- _ASSIGNMENT_: Would you return the lines between the one holding "No instruction waits" and the one holding "- P·V takes", inclusive, and only those, exactly as they stand in the listing below?

- _EXTRACTED RECORDS_:
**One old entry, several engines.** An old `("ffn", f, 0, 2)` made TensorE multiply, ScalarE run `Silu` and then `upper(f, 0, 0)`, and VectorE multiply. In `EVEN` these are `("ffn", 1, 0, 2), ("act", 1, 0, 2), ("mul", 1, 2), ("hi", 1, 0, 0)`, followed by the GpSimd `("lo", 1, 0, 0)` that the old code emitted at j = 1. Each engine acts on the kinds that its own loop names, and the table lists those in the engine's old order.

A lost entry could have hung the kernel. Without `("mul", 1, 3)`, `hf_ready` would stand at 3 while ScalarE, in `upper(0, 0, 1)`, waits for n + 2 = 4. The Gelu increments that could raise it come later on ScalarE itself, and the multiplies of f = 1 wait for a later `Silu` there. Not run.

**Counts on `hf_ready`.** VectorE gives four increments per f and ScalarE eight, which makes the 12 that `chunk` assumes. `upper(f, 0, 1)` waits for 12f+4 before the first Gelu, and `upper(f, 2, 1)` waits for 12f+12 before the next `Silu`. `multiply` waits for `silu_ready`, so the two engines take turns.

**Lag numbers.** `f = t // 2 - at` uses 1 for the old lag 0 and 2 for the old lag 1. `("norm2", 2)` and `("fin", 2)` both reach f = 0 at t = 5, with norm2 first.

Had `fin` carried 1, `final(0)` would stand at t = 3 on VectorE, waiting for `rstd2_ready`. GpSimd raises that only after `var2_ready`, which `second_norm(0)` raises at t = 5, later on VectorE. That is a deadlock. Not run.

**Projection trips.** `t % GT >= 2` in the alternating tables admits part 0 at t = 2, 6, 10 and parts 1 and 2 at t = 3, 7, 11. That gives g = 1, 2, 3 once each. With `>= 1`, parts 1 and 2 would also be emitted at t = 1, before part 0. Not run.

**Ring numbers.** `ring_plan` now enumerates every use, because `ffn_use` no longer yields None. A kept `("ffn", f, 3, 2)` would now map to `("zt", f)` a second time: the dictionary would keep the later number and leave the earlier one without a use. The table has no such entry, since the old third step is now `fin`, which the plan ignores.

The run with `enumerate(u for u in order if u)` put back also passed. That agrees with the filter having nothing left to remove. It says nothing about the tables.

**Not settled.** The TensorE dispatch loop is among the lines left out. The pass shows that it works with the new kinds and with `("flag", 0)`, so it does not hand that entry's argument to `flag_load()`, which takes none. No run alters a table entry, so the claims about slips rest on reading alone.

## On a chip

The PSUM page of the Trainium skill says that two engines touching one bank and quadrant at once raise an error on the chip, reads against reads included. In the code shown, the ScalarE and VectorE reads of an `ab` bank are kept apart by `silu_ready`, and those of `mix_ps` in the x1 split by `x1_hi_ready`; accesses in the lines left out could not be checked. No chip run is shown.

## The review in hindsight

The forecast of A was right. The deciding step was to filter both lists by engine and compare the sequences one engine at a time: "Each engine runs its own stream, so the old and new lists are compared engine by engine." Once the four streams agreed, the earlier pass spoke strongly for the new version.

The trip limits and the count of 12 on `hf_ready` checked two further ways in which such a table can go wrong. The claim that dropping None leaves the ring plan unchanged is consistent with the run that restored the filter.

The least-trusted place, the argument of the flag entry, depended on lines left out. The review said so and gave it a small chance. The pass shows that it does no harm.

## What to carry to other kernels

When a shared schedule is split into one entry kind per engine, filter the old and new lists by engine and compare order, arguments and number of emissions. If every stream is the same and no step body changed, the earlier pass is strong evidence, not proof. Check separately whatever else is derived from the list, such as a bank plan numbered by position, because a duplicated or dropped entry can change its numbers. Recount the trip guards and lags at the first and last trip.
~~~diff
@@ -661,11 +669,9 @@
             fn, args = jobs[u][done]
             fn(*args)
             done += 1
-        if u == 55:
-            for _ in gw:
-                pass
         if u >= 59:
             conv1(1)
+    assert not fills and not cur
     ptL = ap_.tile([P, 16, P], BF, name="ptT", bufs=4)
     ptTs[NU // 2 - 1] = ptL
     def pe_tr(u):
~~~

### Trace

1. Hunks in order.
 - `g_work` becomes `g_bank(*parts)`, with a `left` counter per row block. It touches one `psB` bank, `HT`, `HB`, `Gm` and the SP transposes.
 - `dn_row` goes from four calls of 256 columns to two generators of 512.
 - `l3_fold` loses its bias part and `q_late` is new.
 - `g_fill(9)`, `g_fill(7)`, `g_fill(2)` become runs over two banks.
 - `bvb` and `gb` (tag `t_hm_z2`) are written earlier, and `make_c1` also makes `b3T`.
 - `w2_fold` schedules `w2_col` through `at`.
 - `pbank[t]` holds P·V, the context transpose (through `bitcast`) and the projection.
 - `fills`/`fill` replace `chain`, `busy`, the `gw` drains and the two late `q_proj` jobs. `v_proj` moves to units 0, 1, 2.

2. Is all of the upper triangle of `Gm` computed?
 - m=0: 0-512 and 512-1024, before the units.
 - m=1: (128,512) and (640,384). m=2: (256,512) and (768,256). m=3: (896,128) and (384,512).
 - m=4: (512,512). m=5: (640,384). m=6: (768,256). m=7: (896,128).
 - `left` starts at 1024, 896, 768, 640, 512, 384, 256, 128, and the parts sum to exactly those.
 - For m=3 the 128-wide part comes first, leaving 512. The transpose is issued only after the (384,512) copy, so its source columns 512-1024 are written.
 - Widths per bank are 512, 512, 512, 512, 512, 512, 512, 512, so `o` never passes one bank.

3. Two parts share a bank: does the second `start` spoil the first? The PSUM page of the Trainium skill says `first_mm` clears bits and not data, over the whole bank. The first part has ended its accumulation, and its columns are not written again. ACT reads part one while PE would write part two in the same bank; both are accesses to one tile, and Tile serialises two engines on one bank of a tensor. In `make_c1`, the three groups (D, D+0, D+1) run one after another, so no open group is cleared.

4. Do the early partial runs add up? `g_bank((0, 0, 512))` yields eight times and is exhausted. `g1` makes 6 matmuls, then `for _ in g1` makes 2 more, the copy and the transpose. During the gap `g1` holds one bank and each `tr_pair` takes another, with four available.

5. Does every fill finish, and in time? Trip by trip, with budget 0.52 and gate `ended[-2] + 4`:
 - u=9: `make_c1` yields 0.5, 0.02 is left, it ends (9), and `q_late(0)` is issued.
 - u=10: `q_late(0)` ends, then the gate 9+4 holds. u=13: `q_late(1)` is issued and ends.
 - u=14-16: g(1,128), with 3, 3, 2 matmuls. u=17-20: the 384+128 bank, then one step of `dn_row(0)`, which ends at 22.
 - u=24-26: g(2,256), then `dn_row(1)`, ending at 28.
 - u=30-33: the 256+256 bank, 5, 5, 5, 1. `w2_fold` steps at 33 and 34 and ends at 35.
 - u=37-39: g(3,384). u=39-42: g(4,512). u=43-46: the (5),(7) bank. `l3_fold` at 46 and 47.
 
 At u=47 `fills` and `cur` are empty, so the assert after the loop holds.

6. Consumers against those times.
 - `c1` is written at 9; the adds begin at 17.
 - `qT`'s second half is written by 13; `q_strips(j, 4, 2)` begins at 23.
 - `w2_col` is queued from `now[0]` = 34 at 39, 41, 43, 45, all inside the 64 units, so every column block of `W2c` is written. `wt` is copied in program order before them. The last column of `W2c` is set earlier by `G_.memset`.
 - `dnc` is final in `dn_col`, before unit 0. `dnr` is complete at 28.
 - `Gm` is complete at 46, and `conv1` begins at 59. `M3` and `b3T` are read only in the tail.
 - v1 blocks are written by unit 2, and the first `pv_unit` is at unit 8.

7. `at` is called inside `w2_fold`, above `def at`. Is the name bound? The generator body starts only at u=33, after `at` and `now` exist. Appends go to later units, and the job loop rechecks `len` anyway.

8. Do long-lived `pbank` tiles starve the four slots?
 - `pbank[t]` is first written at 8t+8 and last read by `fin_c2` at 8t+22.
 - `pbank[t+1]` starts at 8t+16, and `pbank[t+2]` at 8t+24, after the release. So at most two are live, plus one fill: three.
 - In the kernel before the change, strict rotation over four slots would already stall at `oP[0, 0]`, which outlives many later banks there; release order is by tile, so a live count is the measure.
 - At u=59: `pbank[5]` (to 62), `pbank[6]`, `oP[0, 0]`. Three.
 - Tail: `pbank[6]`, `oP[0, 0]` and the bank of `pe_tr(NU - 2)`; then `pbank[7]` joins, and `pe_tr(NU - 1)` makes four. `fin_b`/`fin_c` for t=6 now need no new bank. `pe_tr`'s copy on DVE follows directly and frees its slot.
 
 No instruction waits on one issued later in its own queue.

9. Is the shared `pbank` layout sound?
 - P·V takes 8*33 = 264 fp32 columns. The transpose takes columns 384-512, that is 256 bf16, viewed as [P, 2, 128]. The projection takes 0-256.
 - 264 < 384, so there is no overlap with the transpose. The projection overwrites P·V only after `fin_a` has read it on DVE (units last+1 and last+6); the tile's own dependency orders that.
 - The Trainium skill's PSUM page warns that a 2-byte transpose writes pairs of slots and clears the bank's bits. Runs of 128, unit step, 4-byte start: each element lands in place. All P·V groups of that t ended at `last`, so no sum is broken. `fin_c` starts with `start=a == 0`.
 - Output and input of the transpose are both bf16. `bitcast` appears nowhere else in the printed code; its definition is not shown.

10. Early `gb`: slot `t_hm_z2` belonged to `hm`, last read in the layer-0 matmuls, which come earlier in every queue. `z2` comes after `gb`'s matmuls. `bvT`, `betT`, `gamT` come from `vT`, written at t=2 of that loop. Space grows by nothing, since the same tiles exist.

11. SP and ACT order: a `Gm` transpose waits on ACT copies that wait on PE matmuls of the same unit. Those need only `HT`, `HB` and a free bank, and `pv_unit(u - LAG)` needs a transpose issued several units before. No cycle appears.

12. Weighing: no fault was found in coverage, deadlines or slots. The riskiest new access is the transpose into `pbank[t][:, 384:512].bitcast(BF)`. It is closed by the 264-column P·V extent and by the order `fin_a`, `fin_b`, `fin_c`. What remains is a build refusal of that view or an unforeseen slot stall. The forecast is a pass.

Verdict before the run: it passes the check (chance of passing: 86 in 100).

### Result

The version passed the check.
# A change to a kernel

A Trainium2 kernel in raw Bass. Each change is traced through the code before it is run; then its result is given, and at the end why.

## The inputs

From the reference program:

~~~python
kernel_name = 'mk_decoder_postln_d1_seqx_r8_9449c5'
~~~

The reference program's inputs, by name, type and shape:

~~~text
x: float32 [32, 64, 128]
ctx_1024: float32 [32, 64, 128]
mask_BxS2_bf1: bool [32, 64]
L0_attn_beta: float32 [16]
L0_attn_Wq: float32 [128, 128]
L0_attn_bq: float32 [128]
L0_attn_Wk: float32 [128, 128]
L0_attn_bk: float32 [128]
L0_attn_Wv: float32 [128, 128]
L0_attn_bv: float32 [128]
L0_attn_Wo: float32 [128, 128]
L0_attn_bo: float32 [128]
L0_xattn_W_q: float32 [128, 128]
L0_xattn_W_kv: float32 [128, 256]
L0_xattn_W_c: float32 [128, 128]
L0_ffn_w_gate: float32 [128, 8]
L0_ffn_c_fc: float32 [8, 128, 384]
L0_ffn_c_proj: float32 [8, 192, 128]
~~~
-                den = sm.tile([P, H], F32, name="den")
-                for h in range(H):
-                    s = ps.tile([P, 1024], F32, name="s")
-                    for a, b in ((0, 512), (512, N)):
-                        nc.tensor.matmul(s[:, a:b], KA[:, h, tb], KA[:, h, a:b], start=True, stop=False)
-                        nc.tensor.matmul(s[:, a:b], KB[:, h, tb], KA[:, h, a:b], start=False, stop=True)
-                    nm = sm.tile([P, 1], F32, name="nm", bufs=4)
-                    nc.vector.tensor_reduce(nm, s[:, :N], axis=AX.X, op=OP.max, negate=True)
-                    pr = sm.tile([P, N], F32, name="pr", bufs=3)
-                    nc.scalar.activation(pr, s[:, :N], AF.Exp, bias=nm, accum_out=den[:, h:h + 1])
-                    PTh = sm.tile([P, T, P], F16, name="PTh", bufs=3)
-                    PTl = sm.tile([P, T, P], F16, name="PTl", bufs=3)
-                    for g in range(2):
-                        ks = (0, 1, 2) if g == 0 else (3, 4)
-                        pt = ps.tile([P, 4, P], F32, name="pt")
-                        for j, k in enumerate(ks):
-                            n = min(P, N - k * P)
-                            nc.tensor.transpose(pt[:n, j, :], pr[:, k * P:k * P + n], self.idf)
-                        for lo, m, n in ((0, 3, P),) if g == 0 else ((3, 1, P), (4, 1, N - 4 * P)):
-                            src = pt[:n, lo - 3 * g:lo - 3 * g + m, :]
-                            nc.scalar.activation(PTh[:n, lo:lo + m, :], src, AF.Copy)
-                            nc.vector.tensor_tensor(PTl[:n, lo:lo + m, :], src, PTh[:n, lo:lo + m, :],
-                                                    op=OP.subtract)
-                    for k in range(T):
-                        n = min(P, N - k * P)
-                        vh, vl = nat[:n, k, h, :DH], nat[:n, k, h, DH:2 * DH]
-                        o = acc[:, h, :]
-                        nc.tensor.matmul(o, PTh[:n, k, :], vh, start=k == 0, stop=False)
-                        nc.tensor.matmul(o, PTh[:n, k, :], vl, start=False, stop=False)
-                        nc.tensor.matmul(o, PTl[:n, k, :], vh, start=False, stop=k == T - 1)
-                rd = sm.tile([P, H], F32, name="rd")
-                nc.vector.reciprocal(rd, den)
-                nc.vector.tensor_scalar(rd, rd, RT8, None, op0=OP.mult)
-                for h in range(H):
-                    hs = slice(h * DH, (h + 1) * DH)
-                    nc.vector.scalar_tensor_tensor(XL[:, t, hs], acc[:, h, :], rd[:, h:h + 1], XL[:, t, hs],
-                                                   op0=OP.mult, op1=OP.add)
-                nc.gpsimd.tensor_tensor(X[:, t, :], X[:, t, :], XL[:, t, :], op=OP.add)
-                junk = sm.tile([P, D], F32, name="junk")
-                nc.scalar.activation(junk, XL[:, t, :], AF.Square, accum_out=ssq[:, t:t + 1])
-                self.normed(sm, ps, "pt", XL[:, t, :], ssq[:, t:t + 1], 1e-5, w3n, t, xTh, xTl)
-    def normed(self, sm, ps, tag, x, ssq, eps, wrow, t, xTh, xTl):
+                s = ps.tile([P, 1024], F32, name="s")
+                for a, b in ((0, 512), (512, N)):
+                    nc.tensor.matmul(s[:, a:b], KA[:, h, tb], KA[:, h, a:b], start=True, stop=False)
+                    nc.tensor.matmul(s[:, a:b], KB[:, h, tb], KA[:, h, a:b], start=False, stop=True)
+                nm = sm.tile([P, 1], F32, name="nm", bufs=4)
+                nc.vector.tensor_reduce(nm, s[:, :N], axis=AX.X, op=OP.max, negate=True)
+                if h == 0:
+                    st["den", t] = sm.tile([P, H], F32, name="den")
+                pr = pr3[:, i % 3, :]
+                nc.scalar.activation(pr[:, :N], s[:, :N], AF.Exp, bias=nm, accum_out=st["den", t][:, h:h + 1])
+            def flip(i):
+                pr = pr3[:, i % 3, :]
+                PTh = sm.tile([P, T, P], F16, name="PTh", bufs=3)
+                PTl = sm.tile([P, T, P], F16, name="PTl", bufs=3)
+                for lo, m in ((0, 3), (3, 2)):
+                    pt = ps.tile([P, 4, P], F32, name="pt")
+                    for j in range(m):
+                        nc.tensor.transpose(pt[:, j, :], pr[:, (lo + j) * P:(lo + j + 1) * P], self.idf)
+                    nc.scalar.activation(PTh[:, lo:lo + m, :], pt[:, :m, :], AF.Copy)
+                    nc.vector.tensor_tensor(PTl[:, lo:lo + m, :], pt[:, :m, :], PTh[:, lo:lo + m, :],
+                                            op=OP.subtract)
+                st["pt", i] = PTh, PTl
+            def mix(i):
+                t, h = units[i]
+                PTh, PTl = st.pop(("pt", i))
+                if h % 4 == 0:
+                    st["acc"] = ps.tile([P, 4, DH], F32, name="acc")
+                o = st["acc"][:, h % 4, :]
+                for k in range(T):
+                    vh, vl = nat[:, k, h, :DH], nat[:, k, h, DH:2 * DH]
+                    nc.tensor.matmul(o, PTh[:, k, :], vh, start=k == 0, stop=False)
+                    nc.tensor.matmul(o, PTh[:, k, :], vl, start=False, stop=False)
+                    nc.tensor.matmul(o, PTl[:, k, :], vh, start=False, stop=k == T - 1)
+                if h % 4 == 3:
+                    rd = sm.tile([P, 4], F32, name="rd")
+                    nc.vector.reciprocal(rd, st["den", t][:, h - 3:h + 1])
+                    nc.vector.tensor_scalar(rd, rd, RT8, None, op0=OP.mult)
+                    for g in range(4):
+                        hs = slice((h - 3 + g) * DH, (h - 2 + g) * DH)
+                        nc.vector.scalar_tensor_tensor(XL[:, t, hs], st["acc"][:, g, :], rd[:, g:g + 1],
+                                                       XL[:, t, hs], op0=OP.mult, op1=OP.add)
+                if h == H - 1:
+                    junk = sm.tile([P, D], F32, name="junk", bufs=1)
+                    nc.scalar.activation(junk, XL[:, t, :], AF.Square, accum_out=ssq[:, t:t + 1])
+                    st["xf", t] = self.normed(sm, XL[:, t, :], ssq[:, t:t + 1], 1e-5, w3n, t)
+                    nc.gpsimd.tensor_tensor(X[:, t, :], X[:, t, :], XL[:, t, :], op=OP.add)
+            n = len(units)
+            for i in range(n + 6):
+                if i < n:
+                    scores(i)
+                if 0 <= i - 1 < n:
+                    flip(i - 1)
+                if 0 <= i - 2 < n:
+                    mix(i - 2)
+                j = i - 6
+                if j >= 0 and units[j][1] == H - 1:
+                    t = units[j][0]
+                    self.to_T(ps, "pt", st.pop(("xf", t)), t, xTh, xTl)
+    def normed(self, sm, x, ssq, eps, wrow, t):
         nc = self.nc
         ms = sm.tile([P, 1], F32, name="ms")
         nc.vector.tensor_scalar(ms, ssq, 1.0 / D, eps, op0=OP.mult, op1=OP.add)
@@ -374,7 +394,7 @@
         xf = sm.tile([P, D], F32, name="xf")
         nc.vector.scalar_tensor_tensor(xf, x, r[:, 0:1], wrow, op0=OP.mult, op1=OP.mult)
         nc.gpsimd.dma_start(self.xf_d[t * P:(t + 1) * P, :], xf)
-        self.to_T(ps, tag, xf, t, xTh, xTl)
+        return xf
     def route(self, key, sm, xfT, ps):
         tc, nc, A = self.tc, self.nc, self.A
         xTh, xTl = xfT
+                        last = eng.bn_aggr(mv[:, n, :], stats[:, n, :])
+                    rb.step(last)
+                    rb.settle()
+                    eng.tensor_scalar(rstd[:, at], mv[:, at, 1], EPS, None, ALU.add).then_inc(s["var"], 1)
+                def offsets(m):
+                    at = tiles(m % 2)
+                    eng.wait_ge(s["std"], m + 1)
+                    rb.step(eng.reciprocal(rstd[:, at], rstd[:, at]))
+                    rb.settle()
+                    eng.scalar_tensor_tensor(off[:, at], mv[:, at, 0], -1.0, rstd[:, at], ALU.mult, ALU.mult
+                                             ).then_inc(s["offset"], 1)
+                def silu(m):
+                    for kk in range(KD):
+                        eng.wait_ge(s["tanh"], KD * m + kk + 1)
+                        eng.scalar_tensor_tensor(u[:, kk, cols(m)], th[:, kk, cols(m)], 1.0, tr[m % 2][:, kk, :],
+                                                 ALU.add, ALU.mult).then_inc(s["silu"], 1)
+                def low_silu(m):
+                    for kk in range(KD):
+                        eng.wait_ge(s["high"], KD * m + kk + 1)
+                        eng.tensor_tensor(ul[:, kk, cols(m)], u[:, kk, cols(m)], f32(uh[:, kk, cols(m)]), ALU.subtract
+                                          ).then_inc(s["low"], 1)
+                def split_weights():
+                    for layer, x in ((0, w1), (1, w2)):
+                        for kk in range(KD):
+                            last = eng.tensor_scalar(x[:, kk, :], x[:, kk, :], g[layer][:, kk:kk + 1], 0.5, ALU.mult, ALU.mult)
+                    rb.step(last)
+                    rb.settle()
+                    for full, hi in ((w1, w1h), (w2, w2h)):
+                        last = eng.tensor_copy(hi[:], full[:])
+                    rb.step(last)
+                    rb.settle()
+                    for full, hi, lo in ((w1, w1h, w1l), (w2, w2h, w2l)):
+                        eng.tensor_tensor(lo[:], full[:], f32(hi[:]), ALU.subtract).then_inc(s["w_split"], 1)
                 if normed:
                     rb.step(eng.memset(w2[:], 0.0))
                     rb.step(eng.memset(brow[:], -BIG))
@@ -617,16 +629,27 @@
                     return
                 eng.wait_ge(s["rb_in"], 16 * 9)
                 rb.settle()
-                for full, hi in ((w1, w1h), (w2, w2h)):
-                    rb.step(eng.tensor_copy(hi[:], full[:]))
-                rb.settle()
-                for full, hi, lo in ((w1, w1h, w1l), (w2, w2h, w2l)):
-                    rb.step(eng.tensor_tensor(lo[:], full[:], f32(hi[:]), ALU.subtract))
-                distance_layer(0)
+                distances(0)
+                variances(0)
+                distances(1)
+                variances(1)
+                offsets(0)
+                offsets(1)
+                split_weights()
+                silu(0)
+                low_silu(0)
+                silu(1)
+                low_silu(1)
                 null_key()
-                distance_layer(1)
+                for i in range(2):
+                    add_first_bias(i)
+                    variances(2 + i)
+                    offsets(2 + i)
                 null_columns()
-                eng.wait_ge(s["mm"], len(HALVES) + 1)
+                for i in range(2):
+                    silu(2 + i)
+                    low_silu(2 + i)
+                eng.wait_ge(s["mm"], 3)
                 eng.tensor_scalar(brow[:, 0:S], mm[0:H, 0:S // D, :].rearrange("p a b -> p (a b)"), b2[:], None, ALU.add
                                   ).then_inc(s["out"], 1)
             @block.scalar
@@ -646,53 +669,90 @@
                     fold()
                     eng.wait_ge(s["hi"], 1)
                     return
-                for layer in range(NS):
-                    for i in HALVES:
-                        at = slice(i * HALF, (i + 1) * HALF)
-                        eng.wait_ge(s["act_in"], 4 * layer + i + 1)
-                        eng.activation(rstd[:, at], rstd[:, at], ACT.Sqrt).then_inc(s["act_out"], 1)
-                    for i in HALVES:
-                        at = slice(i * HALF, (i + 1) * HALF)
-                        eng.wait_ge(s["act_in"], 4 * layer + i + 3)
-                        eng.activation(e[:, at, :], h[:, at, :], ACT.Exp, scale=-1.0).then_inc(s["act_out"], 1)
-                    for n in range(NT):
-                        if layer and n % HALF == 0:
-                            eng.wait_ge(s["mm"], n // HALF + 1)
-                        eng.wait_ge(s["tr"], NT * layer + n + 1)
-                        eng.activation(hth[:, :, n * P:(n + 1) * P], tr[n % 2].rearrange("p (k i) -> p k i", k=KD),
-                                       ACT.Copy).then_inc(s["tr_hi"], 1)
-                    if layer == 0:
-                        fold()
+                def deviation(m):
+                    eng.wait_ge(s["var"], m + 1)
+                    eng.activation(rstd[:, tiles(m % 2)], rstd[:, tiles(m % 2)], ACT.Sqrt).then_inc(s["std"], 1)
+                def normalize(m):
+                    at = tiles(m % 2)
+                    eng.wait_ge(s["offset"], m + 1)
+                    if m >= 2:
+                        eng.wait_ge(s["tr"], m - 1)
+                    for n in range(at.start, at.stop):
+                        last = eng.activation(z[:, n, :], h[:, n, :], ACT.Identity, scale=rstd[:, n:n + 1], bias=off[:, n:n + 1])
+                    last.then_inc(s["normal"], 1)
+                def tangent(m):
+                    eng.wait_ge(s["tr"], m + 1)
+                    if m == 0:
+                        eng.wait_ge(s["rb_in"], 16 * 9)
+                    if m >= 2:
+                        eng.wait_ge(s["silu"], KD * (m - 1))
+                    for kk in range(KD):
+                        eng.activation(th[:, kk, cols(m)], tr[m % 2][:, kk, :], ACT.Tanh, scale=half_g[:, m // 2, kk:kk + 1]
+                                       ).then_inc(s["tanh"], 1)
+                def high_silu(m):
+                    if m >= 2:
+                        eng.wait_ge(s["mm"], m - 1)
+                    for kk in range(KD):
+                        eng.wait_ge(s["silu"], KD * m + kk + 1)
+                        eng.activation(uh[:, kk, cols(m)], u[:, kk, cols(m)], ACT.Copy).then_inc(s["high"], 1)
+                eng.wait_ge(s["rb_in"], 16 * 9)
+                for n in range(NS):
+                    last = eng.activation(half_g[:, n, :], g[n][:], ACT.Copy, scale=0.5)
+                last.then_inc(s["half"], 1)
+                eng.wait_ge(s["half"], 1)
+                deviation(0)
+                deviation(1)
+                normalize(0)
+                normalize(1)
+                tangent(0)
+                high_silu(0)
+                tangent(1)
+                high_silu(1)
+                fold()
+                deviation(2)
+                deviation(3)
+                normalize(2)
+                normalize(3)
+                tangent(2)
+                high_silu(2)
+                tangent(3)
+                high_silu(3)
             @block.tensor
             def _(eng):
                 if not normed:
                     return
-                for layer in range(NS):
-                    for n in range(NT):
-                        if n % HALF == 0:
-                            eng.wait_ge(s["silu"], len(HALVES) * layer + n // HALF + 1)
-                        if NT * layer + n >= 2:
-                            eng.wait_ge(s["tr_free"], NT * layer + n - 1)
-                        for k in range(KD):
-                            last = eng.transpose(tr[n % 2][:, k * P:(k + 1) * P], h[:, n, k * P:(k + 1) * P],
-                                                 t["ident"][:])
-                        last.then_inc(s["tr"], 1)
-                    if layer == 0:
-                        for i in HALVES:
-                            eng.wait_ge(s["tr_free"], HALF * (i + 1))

- _WRITTEN RESPONSE_:
 No instruction waits on one issued later in its own queue.

9. Is the shared `pbank` layout sound?
 - P·V takes 8*33 = 264 fp32 columns. The transpose takes columns 384-512, that is 256 bf16, viewed as [P, 2, 128]. The projection takes 0-256.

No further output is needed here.